『ブルーロック』國神錬介は作品世界の体現者だ スーパーヒーローから一転、ダークヒーローへ身を投じた男の物語
絶望の淵から這い上がったダークヒーロー
ブルーロックでの闘いが進む中で、國神は厳しいサバイバルレースに敗れ一時は青い監獄から脱落の憂き目に遭う。うなだれる國神の前には蜘蛛の糸のような一縷の望みが垂らされた。それこそが敗者復活のゲートだったのだ。
新・英雄大戦(ネオ・エゴイストリーグ)編ではブルーロックプロジェクト創始者の絵心の手によって敗者復活枠を得て再び舞い戻ってきた國神。潔に「おかえりヒーロー」と声をかけられるも、最早自分はヒーローではない、そんな青臭い戯言は地獄に捨ててきた、と冷たく言い放ったのだ。
明らかにそれまでとは異なる雰囲気を携えた國神は海外のトップ選手達とも互角以上に渡り合う。そこではこれまで見られなかった己のエゴ全開の強引なプレーを繰り出し、得意ではなかった右足でゴールを狙えるだけの精度を身につけ、周囲の選手達に一目置かれる存在として戦いの最前線に戻ってきたのだ。
そして何より、一度地獄を味わったからこそ國神は貪欲に勝利への拘りと、己の存在を認めさせる為に自分の殻を破り進化を遂げた。正々堂々と実直な闘いを好んだそれまでの姿は最早面影すら感じられない。その力で世界をねじ伏せるダークヒーロー誕生の瞬間だ。
國神錬介という存在は、そのままブルーロックという作品の世界観を体現していると言っていい。これまで自分が積み上げてきたものだけでは全く通用しない。突き抜けた存在にならなければ、厳しい生存競争を生き抜くことはできないと悟ったのだろう。

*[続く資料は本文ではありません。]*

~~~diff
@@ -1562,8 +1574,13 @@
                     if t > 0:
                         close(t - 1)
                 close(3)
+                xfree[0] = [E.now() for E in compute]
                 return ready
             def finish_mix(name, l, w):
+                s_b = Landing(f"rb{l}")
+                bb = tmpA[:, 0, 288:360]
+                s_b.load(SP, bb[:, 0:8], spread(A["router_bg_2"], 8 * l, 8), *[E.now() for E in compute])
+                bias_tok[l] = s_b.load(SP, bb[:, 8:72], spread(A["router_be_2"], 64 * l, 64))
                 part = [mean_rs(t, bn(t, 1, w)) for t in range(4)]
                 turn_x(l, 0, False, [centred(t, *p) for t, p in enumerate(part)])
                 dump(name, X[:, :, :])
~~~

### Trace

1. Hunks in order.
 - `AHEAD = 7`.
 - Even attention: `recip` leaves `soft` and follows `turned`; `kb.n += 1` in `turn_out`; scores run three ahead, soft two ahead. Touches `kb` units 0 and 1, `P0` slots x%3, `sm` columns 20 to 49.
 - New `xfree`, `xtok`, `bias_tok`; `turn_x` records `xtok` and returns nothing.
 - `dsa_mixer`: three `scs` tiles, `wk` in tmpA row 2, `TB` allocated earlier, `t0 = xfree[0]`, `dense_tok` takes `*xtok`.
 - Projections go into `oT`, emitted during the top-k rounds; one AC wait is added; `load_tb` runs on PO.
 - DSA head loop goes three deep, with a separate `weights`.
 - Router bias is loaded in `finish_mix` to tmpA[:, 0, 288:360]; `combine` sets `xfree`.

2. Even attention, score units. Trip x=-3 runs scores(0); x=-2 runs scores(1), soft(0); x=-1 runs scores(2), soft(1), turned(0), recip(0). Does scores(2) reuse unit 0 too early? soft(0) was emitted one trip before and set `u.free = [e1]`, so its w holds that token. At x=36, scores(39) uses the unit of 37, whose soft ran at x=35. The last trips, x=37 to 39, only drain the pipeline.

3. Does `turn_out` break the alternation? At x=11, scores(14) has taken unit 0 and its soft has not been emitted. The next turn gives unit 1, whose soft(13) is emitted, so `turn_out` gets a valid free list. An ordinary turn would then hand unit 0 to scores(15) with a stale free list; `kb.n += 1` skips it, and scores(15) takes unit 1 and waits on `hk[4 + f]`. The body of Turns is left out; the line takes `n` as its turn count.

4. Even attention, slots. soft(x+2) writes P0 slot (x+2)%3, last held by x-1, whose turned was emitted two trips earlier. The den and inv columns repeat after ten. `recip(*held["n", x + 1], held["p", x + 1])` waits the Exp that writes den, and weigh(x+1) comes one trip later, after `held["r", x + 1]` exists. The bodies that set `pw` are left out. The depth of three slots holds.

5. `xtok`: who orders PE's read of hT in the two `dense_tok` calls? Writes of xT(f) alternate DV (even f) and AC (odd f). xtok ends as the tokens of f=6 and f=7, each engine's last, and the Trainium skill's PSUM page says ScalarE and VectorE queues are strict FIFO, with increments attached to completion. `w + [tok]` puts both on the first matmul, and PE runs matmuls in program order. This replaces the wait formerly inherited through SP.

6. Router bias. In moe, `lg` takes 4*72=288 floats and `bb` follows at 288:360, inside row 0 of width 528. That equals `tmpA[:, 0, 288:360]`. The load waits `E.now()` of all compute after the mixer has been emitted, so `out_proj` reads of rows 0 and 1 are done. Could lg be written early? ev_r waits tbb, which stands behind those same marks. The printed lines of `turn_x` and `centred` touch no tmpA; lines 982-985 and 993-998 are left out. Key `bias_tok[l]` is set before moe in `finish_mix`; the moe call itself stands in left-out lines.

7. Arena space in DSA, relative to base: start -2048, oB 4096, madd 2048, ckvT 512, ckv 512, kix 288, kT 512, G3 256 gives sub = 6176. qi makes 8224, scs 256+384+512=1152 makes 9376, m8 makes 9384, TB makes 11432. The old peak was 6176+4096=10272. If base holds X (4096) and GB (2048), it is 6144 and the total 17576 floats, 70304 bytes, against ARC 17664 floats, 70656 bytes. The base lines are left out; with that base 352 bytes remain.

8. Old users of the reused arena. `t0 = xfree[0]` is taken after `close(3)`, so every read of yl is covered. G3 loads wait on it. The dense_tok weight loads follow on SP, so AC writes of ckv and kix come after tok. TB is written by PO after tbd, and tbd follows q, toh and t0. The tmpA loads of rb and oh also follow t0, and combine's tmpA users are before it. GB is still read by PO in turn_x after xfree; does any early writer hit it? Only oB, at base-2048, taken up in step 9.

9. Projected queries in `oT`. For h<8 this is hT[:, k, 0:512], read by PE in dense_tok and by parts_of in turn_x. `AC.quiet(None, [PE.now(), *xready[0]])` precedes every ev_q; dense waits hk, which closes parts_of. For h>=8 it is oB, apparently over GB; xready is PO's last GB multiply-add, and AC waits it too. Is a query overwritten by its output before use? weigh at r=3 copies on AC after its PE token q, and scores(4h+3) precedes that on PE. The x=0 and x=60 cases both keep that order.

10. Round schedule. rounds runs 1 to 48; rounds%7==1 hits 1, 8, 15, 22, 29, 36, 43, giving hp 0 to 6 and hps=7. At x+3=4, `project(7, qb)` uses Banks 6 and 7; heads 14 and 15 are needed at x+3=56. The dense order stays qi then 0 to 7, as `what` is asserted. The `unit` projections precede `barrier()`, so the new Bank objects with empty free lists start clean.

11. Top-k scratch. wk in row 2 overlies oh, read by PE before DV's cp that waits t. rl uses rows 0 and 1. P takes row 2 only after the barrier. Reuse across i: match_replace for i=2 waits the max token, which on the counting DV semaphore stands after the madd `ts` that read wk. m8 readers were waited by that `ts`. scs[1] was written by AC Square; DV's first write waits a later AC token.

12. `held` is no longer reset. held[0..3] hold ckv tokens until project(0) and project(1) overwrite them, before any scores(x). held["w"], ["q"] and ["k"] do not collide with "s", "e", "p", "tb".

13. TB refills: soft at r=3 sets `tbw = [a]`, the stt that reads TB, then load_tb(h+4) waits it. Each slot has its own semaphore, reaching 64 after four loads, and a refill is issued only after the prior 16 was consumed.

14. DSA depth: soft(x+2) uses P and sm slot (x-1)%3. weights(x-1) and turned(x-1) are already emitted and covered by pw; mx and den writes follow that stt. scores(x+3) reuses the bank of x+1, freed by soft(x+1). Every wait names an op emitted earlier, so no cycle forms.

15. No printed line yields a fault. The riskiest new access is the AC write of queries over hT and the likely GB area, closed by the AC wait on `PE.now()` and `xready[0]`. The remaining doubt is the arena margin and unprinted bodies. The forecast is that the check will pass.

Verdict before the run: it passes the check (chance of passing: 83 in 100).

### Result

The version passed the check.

ライバルたちと互いの価値観をぶつけ合う中でしか生まれない感情がある。敗者復活を経て蘇った國神は、もう自分を抑制することはない。極限まで研ぎ澄ましたエゴを昇華させ、必ずやU-20日本代表へのサバイバルレースを勝ち取ってくれるだろう。今後のさらなる進化から目が離せない存在だ。